Dataset entries
= Beginning of Section =

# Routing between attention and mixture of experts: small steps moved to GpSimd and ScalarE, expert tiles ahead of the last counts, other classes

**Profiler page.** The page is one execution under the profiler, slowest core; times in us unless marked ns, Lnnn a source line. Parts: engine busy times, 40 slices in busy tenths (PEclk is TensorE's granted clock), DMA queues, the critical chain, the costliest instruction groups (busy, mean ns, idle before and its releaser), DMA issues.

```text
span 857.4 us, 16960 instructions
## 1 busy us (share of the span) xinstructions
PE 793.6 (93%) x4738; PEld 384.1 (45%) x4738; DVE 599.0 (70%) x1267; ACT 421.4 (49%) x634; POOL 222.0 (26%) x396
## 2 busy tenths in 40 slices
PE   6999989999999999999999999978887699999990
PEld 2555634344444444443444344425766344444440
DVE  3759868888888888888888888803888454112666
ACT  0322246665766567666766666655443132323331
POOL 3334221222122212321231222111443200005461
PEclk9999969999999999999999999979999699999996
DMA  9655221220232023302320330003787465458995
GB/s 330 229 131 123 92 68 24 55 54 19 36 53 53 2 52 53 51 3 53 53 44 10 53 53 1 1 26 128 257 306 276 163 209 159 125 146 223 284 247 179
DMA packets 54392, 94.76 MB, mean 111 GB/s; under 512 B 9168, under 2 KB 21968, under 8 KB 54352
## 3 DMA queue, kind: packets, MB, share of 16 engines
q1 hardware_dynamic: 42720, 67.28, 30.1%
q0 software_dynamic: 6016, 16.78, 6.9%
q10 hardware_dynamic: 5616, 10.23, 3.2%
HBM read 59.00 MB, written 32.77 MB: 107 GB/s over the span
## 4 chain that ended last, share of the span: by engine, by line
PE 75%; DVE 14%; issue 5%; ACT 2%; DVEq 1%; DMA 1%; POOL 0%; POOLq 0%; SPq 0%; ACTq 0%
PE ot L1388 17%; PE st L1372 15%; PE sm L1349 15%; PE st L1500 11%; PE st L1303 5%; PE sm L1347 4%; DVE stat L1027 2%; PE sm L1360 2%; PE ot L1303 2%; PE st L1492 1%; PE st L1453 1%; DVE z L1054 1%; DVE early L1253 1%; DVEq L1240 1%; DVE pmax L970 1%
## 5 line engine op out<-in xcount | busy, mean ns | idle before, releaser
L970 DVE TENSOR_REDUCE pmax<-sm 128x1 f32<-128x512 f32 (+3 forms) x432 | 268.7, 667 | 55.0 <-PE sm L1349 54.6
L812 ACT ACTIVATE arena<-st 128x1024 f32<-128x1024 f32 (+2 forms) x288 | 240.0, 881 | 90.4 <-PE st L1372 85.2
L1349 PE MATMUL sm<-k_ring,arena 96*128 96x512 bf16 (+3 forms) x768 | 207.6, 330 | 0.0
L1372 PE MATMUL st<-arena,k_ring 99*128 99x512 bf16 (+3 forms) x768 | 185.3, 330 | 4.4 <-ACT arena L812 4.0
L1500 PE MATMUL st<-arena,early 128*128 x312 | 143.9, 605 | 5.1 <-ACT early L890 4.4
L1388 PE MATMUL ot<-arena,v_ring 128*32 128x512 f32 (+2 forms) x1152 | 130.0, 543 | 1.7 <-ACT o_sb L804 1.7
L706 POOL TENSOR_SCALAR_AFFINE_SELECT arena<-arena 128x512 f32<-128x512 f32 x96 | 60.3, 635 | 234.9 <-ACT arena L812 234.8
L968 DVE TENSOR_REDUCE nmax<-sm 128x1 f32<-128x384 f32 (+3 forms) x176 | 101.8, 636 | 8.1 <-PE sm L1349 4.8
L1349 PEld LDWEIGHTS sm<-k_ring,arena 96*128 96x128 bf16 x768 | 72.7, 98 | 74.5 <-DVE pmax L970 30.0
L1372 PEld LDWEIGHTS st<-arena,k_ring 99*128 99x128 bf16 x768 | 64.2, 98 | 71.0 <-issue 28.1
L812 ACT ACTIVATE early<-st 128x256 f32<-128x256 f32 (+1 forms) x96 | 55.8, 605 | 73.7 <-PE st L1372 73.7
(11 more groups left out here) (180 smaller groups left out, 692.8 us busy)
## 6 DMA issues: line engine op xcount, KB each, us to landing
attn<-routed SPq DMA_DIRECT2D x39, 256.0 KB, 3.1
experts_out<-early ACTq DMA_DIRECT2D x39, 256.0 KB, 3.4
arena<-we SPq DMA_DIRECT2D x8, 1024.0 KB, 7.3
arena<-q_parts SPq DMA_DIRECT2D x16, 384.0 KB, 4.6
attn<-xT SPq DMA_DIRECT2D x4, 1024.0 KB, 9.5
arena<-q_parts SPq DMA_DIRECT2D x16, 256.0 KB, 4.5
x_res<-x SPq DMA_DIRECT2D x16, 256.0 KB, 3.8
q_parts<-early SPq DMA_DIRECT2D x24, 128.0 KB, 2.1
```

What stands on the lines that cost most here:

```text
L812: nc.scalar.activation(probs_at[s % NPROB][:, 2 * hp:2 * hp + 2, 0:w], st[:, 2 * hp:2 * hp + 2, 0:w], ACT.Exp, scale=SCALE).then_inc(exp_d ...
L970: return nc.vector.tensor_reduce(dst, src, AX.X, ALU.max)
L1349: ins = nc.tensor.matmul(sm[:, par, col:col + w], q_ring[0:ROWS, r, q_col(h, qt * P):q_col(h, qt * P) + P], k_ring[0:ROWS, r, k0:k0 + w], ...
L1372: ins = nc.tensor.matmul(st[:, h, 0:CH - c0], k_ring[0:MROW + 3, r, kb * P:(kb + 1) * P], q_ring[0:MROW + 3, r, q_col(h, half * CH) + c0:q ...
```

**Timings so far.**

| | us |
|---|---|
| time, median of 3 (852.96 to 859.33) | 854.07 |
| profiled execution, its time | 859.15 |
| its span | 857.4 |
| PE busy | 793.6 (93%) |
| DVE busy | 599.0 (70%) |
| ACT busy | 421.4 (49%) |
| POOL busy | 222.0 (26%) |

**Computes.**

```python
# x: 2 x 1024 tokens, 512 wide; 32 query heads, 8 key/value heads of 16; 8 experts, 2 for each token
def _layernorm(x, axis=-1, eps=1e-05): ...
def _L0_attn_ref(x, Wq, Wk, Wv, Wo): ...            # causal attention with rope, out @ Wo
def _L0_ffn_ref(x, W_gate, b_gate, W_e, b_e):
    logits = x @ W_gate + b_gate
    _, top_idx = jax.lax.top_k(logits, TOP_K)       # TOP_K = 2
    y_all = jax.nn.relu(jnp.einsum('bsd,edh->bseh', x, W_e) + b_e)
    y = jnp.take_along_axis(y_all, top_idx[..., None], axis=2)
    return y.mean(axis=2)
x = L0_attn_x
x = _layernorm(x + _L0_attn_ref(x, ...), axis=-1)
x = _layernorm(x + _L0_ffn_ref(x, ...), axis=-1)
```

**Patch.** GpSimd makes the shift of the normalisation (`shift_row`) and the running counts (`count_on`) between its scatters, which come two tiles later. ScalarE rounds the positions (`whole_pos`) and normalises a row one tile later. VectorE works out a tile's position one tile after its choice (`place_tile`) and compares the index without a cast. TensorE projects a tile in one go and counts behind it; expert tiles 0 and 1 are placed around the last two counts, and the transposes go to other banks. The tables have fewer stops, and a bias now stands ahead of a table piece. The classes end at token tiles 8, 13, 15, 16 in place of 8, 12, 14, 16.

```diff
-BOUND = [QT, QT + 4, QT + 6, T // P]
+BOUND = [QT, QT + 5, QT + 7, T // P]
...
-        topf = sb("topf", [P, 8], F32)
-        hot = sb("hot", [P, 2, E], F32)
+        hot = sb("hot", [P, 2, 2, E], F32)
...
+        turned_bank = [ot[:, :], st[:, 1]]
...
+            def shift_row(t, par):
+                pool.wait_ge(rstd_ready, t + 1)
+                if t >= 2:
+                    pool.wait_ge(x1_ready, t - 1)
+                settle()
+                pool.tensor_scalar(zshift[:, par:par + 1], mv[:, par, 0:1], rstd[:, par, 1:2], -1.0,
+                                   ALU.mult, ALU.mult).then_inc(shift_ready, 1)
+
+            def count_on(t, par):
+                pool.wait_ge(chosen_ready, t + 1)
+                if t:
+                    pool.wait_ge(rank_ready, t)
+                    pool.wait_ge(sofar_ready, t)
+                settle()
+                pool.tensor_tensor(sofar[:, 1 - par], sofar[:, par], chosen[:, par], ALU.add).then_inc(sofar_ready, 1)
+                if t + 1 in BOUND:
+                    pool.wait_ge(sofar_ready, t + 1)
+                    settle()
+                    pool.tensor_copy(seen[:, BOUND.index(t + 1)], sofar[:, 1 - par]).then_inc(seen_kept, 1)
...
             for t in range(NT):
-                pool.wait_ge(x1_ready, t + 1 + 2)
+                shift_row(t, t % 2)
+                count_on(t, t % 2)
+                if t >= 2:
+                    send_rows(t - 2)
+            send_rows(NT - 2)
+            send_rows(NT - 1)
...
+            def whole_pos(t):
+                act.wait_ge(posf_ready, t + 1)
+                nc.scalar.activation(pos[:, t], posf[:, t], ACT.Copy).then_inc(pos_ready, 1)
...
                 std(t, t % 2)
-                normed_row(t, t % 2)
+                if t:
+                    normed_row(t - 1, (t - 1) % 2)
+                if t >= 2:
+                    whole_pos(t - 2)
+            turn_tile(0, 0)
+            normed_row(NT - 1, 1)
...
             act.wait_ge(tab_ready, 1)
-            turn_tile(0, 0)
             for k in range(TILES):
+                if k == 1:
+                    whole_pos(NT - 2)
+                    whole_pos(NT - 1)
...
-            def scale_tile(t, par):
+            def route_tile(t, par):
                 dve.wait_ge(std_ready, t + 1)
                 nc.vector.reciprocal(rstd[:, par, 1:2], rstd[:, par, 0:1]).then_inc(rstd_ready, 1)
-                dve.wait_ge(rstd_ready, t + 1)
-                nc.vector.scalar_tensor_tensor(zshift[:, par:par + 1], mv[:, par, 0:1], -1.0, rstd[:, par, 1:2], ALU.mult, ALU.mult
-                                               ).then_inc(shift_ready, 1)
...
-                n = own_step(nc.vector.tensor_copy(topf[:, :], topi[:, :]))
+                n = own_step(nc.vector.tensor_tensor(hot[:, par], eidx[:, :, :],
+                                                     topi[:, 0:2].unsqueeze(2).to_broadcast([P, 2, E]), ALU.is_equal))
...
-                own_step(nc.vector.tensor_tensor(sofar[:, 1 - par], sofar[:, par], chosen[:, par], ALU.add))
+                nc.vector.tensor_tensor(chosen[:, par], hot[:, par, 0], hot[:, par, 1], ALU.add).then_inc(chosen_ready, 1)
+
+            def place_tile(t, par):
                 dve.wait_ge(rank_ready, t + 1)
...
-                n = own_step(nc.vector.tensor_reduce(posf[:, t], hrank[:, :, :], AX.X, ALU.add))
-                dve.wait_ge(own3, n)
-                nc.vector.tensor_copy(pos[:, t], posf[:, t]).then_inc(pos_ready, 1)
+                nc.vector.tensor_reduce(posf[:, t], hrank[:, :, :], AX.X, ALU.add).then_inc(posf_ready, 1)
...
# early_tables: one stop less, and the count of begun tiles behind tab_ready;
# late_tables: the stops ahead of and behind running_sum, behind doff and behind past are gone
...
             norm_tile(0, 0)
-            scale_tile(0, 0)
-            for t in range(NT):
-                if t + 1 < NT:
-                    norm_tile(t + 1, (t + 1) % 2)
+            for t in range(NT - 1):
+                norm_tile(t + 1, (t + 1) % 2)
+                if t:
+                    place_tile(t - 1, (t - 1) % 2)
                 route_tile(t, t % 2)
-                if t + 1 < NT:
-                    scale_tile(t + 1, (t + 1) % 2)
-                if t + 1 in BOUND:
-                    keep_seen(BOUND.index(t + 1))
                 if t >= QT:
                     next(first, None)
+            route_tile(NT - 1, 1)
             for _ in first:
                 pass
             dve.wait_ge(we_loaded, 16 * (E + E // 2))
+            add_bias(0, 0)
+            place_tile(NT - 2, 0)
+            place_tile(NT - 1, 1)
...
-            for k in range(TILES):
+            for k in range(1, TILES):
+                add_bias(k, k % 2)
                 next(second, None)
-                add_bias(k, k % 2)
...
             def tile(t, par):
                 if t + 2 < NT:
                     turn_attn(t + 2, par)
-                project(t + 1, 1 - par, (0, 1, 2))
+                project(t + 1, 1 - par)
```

= End of Section =

▸ **Task objective**: Copy out every line of the records that the string "ACTIVATE" appears in.

▸ **Output for this exercise**:
L812 ACT ACTIVATE arena<-st 128x1024 f32<-128x1024 f32 (+2 forms) x288 | 240.0, 881 | 90.4 <-PE st L1372 85.2
L812 ACT ACTIVATE early<-st 128x256 f32<-128x256 f32 (+1 forms) x96 | 55.8, 605 | 73.7 <-PE st L1372 73.7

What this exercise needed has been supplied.